J’ai toujours voulu la vouvoyer. Cela laissait une distance entre elle et moi.

Quelques jours plus tard, elle avait invité sa famille à déjeuner. Elle sortait heureusement pour elle du lot. Dans la famille Tenardier, elle s’en était le mieux sorti. Sa mère était omniprésente.

Elle (en fin de repas, et sans aucune raison) : Nous savons tous qu’il faut se protéger, cela se passe toujours de la même façon. Le parent meurt et l’on met le beau-parent dehors. Cela ne se passera pas comme ça pour moi, j’ai déjà tout prévu.

Merci de me prévenir. Ma relation avec elle fut toujours difficile et conflictuelle. Elle commença à transformer ma chambre en lingerie.

Elle : garder cette pièce en chambre ne sert à rien. Tu viens si rarement.

Si je n’aimais pas quelque chose en particulier, je pouvais être certain de le retrouver dans mon assiette. Si j’avais le malheur de dire que j’aimais quelque chose dans la maison, cette chose disparaissait rapidement. Toutes mes photos ont été vite remplacées par celles de ses neveux et nièces. Mon père évitait de s’en mêler. Elle pouvait me sortir les pires horreurs, il restait muet. Finalement, il passait l’année entière avec elle. Pas avec moi. Mais il ne l’aimait pas. Je me souviens d’une soirée en particulier. M était dans la cuisine. Nous étions loin d’elle, à l’opposé, dans le petit salon. Soudain, mon père me lança:

Tu ne crois pas que nous pourrions être heureux ici, toi et ta maman?
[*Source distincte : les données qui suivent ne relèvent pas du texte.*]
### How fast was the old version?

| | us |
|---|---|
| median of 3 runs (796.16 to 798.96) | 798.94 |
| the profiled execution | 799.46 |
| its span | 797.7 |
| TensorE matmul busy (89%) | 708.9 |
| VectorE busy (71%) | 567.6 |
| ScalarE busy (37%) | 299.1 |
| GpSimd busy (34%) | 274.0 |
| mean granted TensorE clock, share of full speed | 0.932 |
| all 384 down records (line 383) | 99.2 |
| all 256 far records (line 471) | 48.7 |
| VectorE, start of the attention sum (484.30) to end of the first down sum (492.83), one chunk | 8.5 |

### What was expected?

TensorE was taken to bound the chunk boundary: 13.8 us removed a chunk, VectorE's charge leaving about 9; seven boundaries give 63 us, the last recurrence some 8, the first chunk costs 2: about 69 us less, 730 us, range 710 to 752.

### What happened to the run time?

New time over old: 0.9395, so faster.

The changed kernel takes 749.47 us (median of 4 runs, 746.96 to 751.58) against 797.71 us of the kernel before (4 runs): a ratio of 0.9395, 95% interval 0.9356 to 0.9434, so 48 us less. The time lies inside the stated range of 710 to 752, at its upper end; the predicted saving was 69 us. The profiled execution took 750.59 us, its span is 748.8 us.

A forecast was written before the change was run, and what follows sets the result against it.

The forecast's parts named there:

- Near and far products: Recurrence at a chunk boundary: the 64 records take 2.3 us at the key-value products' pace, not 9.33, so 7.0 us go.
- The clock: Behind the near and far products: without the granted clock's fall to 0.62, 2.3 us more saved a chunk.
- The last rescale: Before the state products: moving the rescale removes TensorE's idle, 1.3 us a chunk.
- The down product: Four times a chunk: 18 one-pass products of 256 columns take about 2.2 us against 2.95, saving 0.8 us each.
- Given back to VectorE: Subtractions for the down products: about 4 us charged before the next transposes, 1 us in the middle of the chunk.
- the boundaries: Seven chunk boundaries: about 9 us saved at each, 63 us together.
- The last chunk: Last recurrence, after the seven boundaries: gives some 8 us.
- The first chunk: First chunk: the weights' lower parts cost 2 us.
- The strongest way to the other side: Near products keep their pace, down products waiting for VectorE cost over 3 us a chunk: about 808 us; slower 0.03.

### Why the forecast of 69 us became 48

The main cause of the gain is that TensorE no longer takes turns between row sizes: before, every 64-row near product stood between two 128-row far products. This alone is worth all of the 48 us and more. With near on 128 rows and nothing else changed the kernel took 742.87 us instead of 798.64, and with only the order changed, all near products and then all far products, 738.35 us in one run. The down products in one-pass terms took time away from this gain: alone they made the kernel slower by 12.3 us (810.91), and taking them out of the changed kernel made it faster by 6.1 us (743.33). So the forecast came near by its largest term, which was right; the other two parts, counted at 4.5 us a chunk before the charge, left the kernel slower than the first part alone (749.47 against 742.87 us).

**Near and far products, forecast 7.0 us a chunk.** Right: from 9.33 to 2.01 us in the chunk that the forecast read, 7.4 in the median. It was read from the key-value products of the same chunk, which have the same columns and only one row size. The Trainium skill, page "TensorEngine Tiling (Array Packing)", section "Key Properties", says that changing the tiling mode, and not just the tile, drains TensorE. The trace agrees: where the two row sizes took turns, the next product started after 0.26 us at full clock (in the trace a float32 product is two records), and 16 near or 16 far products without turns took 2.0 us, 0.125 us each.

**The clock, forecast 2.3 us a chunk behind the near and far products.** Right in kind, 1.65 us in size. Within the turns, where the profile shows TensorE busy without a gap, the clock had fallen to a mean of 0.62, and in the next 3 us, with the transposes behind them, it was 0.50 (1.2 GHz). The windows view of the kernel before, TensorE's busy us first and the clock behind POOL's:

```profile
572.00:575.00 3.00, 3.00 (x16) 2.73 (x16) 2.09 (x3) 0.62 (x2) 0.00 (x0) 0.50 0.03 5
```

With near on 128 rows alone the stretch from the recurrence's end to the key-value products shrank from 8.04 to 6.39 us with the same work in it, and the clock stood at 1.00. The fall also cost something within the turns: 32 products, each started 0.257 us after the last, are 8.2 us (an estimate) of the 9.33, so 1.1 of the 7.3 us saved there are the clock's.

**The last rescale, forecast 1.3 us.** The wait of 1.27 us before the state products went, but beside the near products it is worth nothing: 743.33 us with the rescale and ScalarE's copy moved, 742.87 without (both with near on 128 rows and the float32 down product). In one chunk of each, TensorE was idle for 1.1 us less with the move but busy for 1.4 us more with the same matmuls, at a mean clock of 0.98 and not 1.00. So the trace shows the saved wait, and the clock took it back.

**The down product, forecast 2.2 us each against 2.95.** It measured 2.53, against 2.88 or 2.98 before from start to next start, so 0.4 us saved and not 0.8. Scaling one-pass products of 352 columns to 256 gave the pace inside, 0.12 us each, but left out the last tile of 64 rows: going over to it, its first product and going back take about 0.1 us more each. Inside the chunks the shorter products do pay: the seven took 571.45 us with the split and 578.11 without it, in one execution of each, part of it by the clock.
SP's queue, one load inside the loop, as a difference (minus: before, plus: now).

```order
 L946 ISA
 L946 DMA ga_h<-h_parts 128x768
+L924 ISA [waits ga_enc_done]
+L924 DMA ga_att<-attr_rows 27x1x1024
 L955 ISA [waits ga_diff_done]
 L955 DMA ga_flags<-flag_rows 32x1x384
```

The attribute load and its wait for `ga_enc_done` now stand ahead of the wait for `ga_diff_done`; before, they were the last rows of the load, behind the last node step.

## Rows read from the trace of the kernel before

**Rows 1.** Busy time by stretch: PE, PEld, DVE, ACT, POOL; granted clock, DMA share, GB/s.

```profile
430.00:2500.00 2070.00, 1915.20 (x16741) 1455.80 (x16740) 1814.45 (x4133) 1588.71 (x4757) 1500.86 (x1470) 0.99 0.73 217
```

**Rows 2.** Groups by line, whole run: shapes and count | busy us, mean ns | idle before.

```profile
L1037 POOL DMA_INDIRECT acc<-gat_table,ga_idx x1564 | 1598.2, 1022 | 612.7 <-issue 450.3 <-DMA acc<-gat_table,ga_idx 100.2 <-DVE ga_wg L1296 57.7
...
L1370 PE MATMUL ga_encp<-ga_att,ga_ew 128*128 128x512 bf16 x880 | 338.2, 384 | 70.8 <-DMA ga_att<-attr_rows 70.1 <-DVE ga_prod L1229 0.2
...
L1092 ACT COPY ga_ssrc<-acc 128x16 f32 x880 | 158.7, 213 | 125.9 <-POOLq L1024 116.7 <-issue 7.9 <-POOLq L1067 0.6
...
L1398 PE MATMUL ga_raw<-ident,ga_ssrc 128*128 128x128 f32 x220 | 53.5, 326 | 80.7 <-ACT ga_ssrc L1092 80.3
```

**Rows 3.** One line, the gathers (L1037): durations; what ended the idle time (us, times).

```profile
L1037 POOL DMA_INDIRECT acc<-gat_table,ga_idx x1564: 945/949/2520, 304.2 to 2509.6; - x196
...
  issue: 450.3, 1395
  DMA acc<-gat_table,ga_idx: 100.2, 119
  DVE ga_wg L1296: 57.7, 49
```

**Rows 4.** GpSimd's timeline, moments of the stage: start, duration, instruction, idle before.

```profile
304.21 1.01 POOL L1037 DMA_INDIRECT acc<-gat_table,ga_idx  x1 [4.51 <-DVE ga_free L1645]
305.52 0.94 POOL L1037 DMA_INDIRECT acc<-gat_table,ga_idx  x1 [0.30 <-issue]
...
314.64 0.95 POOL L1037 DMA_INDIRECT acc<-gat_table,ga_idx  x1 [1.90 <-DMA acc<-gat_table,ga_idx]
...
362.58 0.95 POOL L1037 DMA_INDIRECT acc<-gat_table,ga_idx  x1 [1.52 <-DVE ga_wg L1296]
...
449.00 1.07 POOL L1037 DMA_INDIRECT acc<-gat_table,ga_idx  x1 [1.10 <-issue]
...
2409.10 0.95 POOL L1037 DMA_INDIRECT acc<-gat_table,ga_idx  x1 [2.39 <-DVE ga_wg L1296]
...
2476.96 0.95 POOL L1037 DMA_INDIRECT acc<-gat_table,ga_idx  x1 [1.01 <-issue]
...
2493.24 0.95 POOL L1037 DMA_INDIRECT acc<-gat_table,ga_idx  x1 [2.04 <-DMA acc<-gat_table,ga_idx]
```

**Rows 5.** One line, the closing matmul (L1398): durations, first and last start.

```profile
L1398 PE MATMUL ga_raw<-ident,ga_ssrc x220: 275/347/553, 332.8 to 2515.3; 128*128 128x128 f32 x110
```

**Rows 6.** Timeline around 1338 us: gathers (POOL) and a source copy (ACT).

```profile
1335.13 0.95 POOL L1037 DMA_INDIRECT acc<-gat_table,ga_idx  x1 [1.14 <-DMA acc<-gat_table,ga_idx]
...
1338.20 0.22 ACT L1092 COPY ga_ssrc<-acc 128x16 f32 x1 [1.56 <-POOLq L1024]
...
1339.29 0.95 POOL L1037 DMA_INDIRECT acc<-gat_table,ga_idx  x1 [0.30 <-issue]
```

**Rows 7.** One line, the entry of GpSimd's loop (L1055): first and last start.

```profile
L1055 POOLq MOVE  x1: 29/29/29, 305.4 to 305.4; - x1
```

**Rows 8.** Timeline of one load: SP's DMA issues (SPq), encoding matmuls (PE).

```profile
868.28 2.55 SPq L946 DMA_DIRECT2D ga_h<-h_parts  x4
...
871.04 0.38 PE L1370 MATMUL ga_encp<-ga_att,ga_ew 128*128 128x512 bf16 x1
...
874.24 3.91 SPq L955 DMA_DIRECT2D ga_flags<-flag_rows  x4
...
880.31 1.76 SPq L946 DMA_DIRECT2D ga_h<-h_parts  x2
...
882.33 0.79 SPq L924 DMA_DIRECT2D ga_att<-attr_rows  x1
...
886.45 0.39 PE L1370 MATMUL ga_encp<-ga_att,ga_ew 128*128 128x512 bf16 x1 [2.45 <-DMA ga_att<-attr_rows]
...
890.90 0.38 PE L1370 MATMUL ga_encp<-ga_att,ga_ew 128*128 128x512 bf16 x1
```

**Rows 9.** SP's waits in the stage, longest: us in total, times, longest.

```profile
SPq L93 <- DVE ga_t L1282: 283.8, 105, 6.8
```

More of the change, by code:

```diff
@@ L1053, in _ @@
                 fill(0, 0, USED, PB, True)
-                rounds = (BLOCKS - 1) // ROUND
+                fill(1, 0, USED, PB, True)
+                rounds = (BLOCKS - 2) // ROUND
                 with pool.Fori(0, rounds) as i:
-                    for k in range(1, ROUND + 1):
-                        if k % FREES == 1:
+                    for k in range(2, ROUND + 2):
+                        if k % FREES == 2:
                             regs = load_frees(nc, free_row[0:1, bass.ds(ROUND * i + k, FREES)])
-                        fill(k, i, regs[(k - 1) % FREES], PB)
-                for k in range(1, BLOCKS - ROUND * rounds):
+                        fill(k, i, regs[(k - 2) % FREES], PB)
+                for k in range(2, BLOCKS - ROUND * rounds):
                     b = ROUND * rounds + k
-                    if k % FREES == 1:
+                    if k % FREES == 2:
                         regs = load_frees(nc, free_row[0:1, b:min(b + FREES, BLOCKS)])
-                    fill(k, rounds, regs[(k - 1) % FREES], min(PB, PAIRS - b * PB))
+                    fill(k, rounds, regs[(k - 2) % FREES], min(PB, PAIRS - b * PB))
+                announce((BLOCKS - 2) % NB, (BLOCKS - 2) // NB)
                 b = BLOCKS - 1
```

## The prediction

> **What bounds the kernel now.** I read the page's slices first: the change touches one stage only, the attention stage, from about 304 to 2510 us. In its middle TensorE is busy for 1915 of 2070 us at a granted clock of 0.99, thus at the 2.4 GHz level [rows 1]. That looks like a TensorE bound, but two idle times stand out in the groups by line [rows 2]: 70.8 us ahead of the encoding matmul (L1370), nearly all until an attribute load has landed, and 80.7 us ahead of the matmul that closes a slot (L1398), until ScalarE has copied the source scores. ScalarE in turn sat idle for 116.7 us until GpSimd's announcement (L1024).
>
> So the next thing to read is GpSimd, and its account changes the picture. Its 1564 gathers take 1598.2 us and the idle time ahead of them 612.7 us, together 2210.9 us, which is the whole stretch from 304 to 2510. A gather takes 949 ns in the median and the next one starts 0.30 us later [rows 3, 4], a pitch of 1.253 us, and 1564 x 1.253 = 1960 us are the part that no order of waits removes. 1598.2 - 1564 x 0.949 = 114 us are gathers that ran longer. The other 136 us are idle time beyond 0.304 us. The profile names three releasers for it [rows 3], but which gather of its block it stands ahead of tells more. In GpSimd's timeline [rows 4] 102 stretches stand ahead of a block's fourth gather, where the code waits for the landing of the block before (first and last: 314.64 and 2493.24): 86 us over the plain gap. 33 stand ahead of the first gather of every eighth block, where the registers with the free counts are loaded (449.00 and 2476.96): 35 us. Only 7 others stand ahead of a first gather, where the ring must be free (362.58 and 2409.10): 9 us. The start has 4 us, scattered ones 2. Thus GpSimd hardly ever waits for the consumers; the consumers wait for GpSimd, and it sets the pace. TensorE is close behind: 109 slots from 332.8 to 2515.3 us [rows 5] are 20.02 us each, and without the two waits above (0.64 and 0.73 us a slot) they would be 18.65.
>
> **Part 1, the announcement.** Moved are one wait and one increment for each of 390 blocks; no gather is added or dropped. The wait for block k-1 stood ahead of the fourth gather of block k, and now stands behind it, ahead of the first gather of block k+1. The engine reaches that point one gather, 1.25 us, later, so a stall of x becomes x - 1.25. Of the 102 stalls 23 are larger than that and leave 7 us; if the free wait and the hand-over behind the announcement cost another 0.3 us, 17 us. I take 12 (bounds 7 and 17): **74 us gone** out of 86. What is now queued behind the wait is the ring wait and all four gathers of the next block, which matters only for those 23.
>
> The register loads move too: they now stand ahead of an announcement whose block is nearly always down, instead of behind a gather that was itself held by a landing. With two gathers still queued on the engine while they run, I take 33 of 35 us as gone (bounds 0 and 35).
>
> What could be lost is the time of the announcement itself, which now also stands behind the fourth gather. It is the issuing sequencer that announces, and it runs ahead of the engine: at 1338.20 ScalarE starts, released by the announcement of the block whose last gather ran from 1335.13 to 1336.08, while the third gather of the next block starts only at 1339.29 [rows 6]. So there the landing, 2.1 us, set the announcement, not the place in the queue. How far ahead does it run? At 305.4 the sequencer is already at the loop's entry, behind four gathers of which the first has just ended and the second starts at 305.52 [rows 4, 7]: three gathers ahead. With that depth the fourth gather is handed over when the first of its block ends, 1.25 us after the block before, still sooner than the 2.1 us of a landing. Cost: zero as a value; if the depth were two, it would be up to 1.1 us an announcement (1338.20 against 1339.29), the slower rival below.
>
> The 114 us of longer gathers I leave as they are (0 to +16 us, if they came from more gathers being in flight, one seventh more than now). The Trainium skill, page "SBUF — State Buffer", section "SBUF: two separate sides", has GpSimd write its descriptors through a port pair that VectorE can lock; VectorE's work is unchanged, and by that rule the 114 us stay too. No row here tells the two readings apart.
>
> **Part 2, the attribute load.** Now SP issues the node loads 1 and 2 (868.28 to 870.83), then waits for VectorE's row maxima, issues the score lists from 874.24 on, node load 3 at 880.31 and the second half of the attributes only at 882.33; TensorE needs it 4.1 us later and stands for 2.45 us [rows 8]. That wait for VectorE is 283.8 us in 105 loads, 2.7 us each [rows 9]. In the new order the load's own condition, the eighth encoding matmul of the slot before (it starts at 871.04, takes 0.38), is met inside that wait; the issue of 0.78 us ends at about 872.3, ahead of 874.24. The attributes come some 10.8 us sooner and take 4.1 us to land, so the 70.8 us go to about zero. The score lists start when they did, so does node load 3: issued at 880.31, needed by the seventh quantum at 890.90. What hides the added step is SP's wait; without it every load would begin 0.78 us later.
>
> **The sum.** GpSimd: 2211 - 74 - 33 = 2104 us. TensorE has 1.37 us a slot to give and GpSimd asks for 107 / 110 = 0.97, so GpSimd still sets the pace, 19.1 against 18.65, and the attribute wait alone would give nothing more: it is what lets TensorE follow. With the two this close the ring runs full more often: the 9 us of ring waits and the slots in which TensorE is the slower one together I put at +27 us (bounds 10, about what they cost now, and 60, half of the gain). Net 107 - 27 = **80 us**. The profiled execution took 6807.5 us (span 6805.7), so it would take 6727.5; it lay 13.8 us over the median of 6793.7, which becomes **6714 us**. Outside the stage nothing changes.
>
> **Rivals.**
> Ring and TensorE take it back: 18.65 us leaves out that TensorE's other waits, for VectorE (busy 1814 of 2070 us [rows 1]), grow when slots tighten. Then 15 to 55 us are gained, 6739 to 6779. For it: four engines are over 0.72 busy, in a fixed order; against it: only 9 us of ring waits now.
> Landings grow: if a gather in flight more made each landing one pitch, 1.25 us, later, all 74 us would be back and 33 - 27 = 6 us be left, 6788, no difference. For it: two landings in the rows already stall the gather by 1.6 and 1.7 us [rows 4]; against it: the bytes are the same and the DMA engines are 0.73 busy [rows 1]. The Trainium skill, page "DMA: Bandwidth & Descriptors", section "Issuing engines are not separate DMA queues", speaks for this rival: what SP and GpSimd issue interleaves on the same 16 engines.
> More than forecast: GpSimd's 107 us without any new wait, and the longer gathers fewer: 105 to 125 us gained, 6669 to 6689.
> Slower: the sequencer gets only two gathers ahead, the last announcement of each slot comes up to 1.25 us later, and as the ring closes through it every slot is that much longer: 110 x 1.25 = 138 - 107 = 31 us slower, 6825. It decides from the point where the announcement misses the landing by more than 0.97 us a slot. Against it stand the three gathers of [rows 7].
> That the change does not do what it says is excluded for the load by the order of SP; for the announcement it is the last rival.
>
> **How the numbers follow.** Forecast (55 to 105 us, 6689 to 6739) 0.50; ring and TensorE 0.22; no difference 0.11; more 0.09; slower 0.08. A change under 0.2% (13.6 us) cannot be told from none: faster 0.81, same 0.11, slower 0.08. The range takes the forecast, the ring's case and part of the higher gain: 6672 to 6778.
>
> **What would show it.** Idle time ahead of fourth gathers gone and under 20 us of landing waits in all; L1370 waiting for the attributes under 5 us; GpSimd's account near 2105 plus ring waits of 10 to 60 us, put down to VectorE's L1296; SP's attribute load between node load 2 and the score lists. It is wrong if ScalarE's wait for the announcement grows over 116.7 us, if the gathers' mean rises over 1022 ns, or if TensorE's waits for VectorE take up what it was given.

J’étais sur le cul. Il avait toujours des sentiments pour ma mère. M n’était qu’une potiche. En rentrant sur Paris, j’évitais d’aborder le sujet « belle-maman » avec ma mère, qui, même si elle n’éprouvait plus rien depuis longtemps pour mon père, avait du mal à digérer que M s’installe avec lui.

Ma mère : Tout de même Mickey, me tromper avec un top-model passe encore, mais avec un boudin, je n’arrive vraiment pas à le comprendre. Il doit vraiment l’avoir dans la peau.

Je ne savais pas s’il l’avait dans la peau. Je savais qu’il était égoïste et que s’il partageait sa vie avec elle, c’était surtout par peur de vieillir seul, et pour l’hygiène.
Quelques mois plus tard, mon père m’annonça qu’il souhaitait épouser M et me demanda d’être son témoin. La situation fut fort embarrassante. Si j’acceptais, j’approuvais leur union, je cautionnais l’arrivée de M. Si je refusais, je passais pour un fils ingrat. La seconde option m’a semblé la plus appropriée. Mon père a tout mis sur le dos de ma mère. Il pensait qu’elle m’avait empêché de me rendre au mariage. Ce qu’il ne savait pas, c’est qu’elle n’était même pas au courant.

Ce manège a perduré encore quelques années. Tous les ans, j’appelais en première mon père pour lui annoncer en premier :

Papa, j’ai eu ma licence. Papa, j’ai eu ma maîtrise, Papa, j’ai eu mon DEA. J’ai obtenu une allocation de trois ans pour faire mon doctorat. Seule réponse : Ah oui, c’est bien. Mais quand vas-tu enfin travailler ? Ce qu’il voulait dire en réalité c’était mais quand vais-je enfin arrêter de verser une pension alimentaire ? Tous les étés, il me posait la même question: Mais que fais-tu à la faculté? Je tentais de trouver les mots les plus simples pour lui décrire mon cursus. Cela ne servait à rien. Il allait tout oublier et me reposer la même question d’ici quelques mois.

En décembre 1999, après avoir passé un séjour fort peu agréable, j’ai dit à M ses quatre vérités sous le regard de mon père, totalement passif, une fois de plus. Je lui ai ensuite demandé de me raccompagner illico à la gare la plus proche. Depuis, je ne donne plus de nouvelles. Et franchement, oh putain, je suis heureux d’avoir pris cette décision. Je ne me suis jamais senti aussi bien. Seul regret : avoir pris autant de temps pour couper les ponts.

De son côté, il essaye de renouer avec moi depuis environ deux ans. Par lâcheté, j’ai changé de numéro de téléphone. Je n’ai plus envie de l’affronter. Il m’envoie une lettre en début d’année et pour mon anniversaire. C’est amusant. Il ne me souhaitait jamais mon anniversaire avant.

Le rituel est toujours le même.

Je prends la lettre.

Je la déchire.

Je la balance au fond d’une poubelle.

Pour moi, il n’existe plus. C’est terminé.